Duane Hanson, Man with Camera, 1991, exhibition view Kunstmuseum Liechtenstein, photo: Ines Agostinelli © Kunstmuseum Liechtenstein
Kunstmuseum Liechtenstein Städtle 32 9490 Vaduz Liechtenstein
The exhibition Lens-Based Sculpture shows the relation between sculpture and photography for the first time from the perspective of the history of sculpture. The two hundred works by more than seventy international artists show how modern sculpture detached itself from the millennia-old principle of statuary sculpture and evolved into a new artistic praxis in which the whole of reality with its diverse tactile, spatial, and media-related phenomena is sculptural material. The camera serves as sculpture's primary tool, as a sketchbook and facilitator for spatial and structural representation in mass and form.

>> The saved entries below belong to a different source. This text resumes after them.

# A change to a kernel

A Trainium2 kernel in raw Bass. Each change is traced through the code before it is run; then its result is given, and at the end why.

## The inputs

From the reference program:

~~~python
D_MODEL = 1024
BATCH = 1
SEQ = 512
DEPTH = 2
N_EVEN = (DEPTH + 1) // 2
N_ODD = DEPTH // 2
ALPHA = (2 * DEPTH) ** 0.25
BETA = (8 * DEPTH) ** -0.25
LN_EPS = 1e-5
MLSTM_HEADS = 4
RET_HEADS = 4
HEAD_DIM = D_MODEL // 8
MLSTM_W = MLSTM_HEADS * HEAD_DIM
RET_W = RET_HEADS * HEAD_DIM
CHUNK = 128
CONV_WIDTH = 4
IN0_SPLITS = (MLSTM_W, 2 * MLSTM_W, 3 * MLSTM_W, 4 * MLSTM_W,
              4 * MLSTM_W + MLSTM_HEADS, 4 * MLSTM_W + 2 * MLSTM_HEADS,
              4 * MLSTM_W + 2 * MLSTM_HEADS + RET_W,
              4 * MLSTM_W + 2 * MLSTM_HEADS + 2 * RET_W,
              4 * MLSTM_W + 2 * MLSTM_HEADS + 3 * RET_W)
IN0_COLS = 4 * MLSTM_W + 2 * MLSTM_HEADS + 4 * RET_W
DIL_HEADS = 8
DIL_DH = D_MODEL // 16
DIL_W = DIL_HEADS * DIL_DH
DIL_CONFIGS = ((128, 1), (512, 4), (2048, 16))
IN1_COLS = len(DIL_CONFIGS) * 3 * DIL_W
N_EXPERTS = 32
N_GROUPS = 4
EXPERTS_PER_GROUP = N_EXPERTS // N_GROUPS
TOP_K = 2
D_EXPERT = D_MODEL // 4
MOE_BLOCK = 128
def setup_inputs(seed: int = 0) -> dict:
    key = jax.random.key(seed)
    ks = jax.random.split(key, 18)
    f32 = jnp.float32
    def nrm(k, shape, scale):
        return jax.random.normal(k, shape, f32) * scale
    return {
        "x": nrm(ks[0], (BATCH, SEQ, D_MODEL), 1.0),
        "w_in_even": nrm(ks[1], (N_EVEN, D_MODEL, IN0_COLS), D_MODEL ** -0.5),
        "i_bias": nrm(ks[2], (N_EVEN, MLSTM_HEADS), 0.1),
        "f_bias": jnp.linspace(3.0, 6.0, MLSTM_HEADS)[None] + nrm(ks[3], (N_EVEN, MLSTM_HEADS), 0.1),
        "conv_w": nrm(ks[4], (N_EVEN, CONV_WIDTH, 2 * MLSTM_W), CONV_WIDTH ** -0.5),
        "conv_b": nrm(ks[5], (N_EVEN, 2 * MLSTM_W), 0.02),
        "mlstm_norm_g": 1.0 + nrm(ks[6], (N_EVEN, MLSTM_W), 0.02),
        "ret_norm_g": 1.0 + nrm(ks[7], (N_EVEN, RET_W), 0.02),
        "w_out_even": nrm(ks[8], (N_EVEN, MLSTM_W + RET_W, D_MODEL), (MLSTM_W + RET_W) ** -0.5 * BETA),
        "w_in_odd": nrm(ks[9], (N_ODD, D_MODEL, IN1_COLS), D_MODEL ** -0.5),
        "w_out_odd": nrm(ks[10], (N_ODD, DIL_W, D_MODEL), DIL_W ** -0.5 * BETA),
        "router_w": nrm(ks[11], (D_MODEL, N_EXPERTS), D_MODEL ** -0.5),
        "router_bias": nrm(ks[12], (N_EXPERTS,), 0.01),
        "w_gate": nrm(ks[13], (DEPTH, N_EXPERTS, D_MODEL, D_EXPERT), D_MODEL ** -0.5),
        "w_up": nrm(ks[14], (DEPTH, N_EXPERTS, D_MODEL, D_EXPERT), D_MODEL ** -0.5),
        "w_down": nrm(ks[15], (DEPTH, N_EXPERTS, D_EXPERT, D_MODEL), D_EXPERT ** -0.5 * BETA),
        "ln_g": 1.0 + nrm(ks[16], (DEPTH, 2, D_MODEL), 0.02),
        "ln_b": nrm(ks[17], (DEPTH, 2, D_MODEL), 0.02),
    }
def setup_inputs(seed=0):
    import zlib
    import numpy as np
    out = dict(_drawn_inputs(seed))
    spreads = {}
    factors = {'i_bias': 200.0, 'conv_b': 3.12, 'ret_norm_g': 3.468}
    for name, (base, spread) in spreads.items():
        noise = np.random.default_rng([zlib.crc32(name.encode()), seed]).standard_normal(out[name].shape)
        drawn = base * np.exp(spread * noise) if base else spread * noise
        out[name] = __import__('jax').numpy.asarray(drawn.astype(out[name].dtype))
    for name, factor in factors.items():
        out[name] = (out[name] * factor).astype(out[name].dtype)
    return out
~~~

Exhibition view Kunstmuseum Liechtenstein, photo: Ines Agostinelli © Kunstmuseum Liechtenstein
Along with works by Umberto Boccioni, Marcel Duchamp, and Raymond Duchamp-Villon that mark the point of departure for Lens-Based Sculpture, works created since the 1960s form the core of the exhibition. The exhibits range from hyperrealistic to immaterial sculpture, from sculptural spatial installations to fictitious sculpture, from performative sculpture to preserving traces, and to photomedia investigations in the form of sculptural apparatus. Works by Tony Cragg, VALIE EXPORT, Gilbert & George, Duane Hanson, Rebecca Horn, Joan Jonas, Edmund Kuppel, Ron Mueck, Bruce Nauman, Giuseppe Penone, Roman Signer, Kiki Smith, and other artists show the degree to which photography and film have expanded sculptural work in the direction of new experimental and social contexts.

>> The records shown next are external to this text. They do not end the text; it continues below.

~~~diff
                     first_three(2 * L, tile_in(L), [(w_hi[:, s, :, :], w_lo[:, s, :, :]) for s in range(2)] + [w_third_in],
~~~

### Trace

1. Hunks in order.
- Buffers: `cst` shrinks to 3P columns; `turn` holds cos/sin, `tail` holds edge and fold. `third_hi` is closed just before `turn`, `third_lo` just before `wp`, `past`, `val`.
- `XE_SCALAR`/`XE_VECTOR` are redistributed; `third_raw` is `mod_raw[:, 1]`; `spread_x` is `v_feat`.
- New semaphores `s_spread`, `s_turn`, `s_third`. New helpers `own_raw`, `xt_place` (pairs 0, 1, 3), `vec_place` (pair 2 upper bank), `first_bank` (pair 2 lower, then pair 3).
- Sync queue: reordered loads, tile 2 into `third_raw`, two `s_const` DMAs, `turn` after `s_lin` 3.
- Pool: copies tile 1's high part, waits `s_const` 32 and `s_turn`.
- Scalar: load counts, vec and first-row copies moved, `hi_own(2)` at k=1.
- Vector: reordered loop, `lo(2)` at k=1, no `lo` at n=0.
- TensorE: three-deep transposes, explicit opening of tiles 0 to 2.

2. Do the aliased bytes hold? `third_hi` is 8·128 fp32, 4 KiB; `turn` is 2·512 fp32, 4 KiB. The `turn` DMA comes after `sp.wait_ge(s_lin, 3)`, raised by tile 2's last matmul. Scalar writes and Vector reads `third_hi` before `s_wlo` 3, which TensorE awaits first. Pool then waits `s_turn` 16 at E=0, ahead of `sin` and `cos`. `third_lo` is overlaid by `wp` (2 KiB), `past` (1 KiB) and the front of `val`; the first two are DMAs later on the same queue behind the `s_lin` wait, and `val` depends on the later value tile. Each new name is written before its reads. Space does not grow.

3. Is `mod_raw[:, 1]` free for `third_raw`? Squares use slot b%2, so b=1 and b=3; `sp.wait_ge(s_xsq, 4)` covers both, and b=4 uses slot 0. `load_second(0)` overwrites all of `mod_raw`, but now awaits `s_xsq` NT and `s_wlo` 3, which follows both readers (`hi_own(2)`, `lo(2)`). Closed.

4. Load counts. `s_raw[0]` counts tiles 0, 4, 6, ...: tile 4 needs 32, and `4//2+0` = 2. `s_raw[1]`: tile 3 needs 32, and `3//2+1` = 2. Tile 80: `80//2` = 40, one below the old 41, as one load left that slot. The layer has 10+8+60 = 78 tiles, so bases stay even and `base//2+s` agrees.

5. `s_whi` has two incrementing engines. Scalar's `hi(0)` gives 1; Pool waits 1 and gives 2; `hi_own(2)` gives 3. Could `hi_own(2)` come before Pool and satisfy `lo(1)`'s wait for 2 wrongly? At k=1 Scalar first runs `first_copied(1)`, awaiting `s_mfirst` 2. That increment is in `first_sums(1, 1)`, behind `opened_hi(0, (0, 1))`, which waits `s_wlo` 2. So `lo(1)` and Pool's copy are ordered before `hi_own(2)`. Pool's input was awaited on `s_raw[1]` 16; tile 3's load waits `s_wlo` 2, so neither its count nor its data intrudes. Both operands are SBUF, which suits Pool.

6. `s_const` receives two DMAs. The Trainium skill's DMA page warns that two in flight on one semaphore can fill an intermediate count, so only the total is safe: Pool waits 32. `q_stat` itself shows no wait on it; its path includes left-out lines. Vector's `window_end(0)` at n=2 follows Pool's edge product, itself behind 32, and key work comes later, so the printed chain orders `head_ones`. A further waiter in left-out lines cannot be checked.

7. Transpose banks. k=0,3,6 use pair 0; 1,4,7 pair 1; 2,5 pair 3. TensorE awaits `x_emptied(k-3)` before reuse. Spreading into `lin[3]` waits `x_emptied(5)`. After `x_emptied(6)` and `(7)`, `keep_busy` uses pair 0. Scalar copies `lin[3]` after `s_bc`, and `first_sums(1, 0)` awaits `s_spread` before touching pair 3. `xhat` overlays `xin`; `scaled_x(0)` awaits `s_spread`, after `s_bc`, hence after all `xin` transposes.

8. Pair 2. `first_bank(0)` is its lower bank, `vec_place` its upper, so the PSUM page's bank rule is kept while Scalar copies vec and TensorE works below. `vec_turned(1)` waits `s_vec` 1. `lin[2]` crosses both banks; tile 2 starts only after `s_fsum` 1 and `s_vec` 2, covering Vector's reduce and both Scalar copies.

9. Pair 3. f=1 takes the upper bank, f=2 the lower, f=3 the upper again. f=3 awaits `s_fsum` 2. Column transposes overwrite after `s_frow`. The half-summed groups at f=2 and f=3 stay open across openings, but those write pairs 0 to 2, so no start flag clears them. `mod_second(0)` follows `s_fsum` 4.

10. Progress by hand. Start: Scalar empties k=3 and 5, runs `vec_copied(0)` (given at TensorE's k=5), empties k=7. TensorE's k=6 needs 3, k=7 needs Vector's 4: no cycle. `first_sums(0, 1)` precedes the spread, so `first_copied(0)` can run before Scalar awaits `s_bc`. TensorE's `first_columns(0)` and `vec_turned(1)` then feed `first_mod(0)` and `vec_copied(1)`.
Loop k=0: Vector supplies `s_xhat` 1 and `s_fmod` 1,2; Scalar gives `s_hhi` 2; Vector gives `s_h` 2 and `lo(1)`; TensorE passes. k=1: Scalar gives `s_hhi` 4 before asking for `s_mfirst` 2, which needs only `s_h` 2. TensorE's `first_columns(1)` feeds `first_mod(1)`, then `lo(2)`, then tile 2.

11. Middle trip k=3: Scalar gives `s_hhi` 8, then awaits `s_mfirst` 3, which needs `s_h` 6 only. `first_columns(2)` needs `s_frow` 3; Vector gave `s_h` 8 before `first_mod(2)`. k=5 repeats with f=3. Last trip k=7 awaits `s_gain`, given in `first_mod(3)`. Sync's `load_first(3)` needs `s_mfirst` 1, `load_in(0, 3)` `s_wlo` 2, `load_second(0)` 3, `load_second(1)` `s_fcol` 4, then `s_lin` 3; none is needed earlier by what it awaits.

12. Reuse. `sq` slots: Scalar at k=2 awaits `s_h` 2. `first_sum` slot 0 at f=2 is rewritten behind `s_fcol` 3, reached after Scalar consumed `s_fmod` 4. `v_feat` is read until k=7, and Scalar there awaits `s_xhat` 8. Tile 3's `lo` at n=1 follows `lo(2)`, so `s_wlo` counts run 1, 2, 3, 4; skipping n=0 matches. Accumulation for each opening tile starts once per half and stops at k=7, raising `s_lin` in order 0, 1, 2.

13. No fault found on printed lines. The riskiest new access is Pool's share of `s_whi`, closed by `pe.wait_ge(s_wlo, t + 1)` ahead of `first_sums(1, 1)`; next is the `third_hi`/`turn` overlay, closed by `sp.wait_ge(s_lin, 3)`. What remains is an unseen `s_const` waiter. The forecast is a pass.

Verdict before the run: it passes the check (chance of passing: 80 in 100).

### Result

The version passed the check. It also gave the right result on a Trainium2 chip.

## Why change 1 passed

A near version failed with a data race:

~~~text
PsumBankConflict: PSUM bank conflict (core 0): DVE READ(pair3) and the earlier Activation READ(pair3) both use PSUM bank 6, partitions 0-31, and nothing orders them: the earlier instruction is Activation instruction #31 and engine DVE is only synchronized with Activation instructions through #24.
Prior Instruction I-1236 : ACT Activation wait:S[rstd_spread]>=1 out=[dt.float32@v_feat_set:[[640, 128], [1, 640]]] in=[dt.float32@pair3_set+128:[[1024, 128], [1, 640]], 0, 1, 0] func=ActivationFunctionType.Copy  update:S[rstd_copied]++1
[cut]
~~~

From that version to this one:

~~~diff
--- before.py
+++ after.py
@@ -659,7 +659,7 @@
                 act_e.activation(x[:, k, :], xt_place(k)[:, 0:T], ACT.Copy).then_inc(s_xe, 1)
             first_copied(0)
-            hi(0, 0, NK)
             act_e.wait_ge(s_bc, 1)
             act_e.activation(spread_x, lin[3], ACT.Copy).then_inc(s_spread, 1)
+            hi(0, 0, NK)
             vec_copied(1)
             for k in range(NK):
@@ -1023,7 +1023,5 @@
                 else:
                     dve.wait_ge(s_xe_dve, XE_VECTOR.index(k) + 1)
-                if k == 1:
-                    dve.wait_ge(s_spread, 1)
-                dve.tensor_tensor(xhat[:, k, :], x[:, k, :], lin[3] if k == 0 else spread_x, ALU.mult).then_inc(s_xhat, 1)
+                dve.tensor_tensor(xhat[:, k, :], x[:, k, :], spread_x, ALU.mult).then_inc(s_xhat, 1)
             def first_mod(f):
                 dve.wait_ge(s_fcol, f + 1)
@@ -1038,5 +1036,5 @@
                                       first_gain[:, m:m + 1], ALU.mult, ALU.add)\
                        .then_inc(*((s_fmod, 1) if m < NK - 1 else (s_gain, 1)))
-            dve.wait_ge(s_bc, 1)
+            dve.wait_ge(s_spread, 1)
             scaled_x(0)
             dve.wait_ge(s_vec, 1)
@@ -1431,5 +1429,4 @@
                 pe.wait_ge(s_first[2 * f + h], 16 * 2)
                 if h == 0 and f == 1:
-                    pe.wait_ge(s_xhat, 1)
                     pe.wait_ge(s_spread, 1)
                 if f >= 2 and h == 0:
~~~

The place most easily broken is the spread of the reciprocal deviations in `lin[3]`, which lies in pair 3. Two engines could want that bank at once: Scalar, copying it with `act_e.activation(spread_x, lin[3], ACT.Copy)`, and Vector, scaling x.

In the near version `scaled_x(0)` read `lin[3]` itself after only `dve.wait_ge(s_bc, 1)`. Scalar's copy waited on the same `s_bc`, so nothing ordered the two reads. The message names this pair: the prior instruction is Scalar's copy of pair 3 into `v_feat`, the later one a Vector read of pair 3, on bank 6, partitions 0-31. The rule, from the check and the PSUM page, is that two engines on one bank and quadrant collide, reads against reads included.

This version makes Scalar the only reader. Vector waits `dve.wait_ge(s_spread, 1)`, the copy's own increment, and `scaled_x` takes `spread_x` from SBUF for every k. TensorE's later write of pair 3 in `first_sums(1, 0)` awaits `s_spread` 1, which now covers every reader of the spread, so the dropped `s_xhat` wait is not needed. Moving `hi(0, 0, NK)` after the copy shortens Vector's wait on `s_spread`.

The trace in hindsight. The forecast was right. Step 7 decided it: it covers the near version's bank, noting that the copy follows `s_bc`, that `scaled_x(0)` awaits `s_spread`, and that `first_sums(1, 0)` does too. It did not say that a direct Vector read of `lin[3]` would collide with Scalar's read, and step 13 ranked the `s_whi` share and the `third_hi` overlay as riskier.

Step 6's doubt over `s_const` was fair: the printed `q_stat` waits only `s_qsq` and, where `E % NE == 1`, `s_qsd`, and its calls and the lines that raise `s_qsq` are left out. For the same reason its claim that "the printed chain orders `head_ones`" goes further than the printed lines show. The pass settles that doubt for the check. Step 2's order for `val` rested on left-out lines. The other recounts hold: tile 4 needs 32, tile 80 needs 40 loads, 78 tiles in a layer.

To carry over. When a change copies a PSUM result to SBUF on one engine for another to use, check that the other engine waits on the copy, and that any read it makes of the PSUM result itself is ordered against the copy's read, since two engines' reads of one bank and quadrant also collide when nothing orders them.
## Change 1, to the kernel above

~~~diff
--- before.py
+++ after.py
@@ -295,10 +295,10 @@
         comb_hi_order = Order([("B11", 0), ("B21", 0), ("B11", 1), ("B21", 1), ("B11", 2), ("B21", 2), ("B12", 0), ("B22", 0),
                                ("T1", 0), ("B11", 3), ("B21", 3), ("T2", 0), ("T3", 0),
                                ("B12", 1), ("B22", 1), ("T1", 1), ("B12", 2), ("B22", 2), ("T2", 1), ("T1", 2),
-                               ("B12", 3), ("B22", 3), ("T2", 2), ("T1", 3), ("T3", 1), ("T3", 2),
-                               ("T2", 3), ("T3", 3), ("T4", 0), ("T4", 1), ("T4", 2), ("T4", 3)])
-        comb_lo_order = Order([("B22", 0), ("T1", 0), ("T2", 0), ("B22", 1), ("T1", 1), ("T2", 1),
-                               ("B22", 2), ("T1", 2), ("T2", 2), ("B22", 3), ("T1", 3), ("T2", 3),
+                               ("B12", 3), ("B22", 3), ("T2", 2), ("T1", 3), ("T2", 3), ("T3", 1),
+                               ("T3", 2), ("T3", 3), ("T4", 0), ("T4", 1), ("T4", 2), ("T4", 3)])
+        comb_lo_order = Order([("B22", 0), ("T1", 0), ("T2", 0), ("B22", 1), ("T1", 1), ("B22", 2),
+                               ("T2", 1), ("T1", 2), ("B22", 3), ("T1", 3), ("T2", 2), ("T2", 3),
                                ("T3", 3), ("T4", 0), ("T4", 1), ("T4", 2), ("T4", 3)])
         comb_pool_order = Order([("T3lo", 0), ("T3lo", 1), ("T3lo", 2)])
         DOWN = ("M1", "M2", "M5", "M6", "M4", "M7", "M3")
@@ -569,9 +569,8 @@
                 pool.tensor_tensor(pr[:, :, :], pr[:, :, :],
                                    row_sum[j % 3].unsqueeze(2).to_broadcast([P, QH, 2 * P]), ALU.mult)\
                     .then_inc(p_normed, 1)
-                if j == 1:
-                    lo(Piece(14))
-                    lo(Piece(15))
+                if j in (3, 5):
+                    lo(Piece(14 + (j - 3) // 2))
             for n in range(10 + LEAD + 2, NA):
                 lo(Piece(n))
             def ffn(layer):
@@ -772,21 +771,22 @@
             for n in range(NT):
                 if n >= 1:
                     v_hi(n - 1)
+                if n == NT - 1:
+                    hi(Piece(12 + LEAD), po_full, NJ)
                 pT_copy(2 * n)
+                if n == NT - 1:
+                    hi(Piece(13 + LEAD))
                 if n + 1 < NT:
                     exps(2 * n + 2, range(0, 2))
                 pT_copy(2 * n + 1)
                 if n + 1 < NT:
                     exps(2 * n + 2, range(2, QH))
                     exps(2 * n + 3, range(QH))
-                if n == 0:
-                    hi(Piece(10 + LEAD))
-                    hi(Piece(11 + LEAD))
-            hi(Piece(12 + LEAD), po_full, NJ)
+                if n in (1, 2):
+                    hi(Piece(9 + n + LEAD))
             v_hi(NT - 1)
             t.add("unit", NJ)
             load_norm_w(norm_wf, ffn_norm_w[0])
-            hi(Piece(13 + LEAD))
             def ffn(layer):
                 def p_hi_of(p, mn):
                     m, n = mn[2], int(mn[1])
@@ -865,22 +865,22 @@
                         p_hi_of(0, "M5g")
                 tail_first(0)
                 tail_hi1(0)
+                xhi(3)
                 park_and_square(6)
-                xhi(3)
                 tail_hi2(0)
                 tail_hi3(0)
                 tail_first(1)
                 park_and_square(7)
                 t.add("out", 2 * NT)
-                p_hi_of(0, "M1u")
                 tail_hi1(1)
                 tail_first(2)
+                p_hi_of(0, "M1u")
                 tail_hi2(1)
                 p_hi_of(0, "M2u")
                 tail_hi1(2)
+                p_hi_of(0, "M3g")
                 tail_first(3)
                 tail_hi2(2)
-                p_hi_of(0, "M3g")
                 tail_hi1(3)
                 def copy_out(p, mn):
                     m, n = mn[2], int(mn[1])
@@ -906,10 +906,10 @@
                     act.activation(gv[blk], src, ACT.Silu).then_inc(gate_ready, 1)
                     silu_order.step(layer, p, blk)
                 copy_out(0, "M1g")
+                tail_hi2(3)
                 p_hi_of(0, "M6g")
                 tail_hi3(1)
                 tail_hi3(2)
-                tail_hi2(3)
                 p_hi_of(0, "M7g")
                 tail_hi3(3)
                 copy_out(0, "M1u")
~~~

© Georges Demenÿ, Saut en longueur sans élan, ca. 1906
Giuseppe Penone, Geometria nelle mani – 4 aprile, 2004 (Detail), Konrad Fischer Galerie, Düsseldorf/Berlin, Foto © Archivio Penone, © 2014, ProLitteris, Zürich
In Lens-Based Sculpture, curated by Bogomir Ecker, Raimund Kummer, Friedemann Malsch, and Herbert Molderings, artists and art scholars jointly develop unaccustomed forms of presentation.

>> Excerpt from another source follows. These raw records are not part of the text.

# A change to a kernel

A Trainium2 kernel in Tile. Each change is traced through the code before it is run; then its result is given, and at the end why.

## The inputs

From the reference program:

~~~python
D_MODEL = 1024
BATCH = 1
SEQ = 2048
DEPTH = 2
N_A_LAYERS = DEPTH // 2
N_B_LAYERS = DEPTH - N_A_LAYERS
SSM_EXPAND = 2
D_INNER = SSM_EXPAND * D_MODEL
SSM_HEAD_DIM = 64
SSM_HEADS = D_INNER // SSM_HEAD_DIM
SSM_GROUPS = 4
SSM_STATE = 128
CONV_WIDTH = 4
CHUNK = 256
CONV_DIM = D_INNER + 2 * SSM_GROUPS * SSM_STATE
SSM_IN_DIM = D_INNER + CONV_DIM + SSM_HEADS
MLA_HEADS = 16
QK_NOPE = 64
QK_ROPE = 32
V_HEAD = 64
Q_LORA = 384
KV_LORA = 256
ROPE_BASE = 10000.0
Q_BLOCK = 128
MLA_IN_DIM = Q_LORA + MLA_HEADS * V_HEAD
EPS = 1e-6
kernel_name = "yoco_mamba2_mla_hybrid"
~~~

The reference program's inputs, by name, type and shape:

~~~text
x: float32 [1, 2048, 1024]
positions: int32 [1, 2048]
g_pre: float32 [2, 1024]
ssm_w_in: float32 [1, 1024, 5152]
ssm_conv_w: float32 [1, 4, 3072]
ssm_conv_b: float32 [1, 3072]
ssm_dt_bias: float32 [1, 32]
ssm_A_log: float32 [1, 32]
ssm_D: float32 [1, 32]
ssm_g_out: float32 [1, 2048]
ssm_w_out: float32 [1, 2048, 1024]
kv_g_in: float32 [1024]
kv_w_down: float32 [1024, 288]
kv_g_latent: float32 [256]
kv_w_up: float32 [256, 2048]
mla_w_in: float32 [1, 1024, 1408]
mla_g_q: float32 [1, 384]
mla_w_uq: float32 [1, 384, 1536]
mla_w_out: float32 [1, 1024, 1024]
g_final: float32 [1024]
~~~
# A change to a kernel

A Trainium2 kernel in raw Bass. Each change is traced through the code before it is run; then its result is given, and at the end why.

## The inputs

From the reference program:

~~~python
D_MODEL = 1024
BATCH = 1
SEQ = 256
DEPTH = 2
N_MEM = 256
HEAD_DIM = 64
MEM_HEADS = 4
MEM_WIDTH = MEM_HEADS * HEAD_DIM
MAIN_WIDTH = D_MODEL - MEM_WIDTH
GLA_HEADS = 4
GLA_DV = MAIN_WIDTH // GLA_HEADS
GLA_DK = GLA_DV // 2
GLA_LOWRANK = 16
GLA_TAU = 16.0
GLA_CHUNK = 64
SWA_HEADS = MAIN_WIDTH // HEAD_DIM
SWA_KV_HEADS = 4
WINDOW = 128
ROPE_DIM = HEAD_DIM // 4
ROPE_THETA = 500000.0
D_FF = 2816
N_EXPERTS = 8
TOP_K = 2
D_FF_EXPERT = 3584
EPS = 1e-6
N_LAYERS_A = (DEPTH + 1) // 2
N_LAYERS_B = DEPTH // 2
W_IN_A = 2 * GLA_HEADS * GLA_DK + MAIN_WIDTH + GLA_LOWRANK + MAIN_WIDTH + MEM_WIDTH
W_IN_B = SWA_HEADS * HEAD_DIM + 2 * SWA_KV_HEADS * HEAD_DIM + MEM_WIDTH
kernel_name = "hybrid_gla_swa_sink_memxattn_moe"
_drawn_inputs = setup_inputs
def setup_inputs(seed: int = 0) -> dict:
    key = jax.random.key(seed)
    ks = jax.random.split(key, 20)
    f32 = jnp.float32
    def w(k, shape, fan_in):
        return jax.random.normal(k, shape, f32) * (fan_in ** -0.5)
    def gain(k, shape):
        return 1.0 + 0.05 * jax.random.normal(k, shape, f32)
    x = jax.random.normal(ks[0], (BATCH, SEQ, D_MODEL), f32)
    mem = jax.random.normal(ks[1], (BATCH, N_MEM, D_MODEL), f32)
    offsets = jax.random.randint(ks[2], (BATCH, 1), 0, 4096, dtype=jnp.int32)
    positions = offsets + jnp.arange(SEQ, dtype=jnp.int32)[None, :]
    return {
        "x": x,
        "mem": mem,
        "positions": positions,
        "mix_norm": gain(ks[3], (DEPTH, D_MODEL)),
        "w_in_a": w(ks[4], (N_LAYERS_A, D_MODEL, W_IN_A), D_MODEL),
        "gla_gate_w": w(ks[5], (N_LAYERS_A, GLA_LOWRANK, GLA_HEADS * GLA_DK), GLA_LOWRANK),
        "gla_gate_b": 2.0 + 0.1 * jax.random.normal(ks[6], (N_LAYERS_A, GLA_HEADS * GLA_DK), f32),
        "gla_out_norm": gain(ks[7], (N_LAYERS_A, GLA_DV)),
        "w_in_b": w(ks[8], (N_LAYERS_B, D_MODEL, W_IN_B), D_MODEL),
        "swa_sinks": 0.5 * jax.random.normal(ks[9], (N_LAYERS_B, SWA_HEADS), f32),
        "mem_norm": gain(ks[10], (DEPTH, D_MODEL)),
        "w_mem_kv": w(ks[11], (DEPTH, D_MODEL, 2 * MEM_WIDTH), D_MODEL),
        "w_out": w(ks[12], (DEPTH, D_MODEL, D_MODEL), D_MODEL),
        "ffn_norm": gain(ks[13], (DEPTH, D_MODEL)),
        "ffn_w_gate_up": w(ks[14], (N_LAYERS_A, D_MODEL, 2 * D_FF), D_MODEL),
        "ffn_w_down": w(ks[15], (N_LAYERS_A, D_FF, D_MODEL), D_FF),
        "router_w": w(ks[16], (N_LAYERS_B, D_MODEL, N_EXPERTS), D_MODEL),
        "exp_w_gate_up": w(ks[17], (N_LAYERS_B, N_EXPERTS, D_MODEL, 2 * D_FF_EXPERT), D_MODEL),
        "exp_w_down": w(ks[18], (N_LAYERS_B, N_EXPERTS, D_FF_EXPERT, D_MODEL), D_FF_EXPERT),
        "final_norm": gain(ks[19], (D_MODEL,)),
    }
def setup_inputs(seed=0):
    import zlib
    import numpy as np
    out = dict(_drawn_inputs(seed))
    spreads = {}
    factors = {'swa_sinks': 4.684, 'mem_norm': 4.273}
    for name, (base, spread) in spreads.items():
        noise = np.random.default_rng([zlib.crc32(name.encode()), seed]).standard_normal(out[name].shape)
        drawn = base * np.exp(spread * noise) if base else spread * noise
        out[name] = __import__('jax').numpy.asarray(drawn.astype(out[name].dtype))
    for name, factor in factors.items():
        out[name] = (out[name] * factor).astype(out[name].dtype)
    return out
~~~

Thus, Marcel Duchamp's Porte Gradiva (1937) is shown in its original form—as a traversable doorway. The sculptors Bogomir Ecker and Raimund Kummer also integrate two conceptual spaces: like an archive, densely stocked with multimedia exhibits, they open up additional insights into the complex artistic research on the phenomena of Lens-Based Sculpture.
A German-English catalogue will be published with texts by Michel Frizot, Ursula Frohne, Friedemann Malsch, Herbert Molderings, Dietmar Rübel, and Annette Tietenberg, with a pictorial essay by Bogomir Ecker and Raimund Kummer.
The exhibition is a coproduction of Akademie der Künste, Berlin, and Kunstmuseum Liechtenstein.